Processing of the material for histopathology included staining with haematoxylin and eosin. Colonies of Actinomyces species were well demonstrated within the material, confirming the diagnosis as a nasopalatine duct cyst with secondary actinomyces infection and dystrophic calcification.

Discussion

Nasopalatine cysts are the most prevalent non-odontogenic cyst of the jaw, occurring in up to 1% of the population.² These lesions are often asymptomatic until large, but symptoms of tenderness and rapid swelling can accompany secondary infection. Enucleation is often curative.

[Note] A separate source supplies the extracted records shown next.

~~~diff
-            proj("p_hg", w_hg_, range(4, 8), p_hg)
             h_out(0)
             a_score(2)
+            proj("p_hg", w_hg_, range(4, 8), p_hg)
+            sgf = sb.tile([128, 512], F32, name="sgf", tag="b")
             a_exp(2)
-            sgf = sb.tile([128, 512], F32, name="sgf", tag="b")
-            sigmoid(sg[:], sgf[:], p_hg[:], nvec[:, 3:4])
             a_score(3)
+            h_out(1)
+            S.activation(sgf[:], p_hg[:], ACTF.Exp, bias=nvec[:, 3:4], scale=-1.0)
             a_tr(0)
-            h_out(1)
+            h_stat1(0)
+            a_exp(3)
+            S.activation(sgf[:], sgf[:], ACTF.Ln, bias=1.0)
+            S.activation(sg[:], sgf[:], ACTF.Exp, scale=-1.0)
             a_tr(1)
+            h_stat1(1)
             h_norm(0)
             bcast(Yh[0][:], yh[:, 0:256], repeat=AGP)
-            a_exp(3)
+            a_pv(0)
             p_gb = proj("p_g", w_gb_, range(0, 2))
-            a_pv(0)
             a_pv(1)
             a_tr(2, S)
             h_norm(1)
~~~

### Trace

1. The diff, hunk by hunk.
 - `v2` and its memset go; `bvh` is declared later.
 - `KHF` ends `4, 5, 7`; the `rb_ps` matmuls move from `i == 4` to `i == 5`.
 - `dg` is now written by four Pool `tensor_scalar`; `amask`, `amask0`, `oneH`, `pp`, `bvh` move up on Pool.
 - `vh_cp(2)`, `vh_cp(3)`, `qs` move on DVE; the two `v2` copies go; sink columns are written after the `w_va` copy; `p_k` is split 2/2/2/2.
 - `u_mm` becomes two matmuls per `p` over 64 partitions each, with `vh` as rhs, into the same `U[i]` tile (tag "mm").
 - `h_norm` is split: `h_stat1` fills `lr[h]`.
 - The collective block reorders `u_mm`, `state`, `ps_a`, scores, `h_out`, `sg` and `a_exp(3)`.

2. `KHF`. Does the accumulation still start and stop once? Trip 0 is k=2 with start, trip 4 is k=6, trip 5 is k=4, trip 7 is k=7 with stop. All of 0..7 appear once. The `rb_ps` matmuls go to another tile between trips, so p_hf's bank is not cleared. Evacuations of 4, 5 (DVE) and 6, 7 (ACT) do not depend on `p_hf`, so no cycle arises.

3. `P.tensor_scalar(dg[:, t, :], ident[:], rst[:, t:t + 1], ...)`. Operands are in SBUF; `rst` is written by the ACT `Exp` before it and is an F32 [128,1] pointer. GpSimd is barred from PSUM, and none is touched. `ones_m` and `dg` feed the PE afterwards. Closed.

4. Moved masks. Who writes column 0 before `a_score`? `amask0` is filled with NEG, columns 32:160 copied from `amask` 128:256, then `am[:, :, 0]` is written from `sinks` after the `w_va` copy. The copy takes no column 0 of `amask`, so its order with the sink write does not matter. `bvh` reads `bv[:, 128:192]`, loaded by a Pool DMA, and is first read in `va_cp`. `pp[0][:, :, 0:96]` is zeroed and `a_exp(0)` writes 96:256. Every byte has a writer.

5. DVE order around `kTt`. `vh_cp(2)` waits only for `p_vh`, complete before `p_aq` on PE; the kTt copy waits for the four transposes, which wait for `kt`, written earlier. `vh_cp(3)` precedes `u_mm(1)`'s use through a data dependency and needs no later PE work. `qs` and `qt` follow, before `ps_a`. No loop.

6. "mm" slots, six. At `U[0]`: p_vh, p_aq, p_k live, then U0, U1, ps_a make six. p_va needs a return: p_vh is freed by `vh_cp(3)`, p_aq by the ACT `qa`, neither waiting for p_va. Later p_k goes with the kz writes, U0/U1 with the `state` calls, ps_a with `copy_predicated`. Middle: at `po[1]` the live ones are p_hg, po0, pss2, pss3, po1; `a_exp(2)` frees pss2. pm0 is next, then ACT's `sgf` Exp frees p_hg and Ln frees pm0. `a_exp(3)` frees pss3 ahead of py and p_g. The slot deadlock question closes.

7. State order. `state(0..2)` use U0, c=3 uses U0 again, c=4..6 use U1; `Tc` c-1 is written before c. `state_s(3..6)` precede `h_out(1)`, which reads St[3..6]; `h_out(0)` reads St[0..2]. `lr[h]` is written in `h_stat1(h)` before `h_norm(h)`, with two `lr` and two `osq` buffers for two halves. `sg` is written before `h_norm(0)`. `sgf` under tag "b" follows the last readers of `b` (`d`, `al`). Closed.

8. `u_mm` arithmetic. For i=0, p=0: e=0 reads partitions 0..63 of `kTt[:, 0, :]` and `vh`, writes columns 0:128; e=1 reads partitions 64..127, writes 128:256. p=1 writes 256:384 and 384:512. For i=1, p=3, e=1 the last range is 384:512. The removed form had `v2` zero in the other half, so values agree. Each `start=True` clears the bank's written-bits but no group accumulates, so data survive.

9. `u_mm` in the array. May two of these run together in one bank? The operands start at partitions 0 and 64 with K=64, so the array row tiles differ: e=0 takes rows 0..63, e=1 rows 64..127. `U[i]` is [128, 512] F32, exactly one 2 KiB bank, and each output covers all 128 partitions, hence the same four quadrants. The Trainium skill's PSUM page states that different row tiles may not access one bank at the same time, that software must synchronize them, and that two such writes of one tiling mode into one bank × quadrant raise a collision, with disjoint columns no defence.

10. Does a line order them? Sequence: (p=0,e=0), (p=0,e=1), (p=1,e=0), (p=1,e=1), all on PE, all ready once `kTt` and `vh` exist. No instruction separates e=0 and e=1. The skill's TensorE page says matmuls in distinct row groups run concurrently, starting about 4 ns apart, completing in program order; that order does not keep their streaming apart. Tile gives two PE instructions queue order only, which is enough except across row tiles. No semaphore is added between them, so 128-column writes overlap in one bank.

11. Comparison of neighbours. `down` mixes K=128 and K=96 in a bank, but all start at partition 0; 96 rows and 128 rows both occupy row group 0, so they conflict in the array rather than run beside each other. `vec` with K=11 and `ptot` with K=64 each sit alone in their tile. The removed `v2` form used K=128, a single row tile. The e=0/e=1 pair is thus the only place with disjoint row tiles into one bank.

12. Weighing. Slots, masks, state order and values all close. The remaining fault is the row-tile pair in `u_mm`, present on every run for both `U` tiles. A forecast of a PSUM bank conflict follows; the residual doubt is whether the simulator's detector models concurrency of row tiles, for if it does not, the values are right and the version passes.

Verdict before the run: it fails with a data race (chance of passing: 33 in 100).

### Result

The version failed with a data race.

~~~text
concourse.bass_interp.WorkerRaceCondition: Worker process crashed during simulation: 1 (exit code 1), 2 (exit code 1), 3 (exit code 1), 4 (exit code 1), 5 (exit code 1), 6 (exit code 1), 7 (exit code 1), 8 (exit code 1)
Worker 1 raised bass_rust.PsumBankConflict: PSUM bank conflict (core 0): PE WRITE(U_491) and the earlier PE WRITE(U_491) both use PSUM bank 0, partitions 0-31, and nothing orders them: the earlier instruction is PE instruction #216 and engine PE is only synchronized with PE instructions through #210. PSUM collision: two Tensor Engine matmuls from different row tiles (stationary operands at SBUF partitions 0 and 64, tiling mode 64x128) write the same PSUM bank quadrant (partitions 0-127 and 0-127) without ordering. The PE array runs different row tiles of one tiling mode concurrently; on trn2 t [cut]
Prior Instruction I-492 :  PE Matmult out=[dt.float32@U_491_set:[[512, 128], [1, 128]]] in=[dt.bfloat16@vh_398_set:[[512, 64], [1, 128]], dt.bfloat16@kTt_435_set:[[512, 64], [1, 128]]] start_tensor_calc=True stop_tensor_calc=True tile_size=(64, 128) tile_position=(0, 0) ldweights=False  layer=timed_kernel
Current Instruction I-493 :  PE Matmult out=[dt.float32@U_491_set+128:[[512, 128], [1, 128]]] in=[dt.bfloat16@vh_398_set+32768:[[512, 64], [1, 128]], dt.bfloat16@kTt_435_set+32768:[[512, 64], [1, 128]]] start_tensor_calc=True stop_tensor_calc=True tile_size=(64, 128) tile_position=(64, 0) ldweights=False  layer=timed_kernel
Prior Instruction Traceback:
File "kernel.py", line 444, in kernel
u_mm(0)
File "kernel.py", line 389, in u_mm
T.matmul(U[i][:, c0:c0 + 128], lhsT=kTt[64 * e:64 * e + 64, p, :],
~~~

Actinomycosis is a rare chronic bacterial infection caused by Actinomyces species, which are Gram-positive anaerobic or micro-aerophilic bacilli with a tendency to form a branching filamentous structure.³ Classically, within Actinomyces infections, small ‘sulphur granules’ may be feature (named after their sulphurous appearance rather than content), which represent large colonies of the bacteria.⁴Actinomyces are commensals of the human oropharynx and can invade local structures when mucosal integrity is breached.⁴ The authors considered it likely that in this case the Actinomyces infection became established via a tract formed between the mouth and (discharging) nasopalatine cyst. Within an actinomycosis lesion, chronically inflamed and necrotic tissue may undergo dystrophic calcification⁵ owing to the precipitation of mineral salts within this material. The resultant calcifications have been described as ‘popcorn-like’ in shape.^5,6 The black colouration of Actinomyces-associated calcifications has been hypothesized to arise from incorporation of products derived from local haemorrhagic events.⁷ While the finding of calcifications associated with an Actinomyces-infected dentigerous cyst has been previously reported,⁷ to the authors' knowledge, the presence of dystrophic calcification within an Actinomyces-infected nasopalatine cyst has not been previously documented. As part of the diagnostic work-up, and to aid in the selection of an appropriate antimicrobial therapy (where indicated), a sample of pus may be submitted for culture and sensitivity testing (although this was not undertaken in this particular case). However, while various antibiotic regimens (often of long duration) have been suggested for the management of actinomycosis, this therapy in itself is not always curative and early surgical removal of the lesion has been recommended.⁸ The requirement for surgical intervention to manage actinomycosis infections is increased if histopathological examination is required, or if there is associated disease, such as the presence of a cystic lesion.

Conclusion

Within an actinomycosis lesion, chronically inflamed and necrotic tissue may undergo dystrophic calcification, and where relevant, should be considered within the differential diagnoses of such presentations. Onward referral to relevant secondary or tertiary care providers should be instituted where the nature of a lesion cannot be determined or predictably managed within a primary care setting.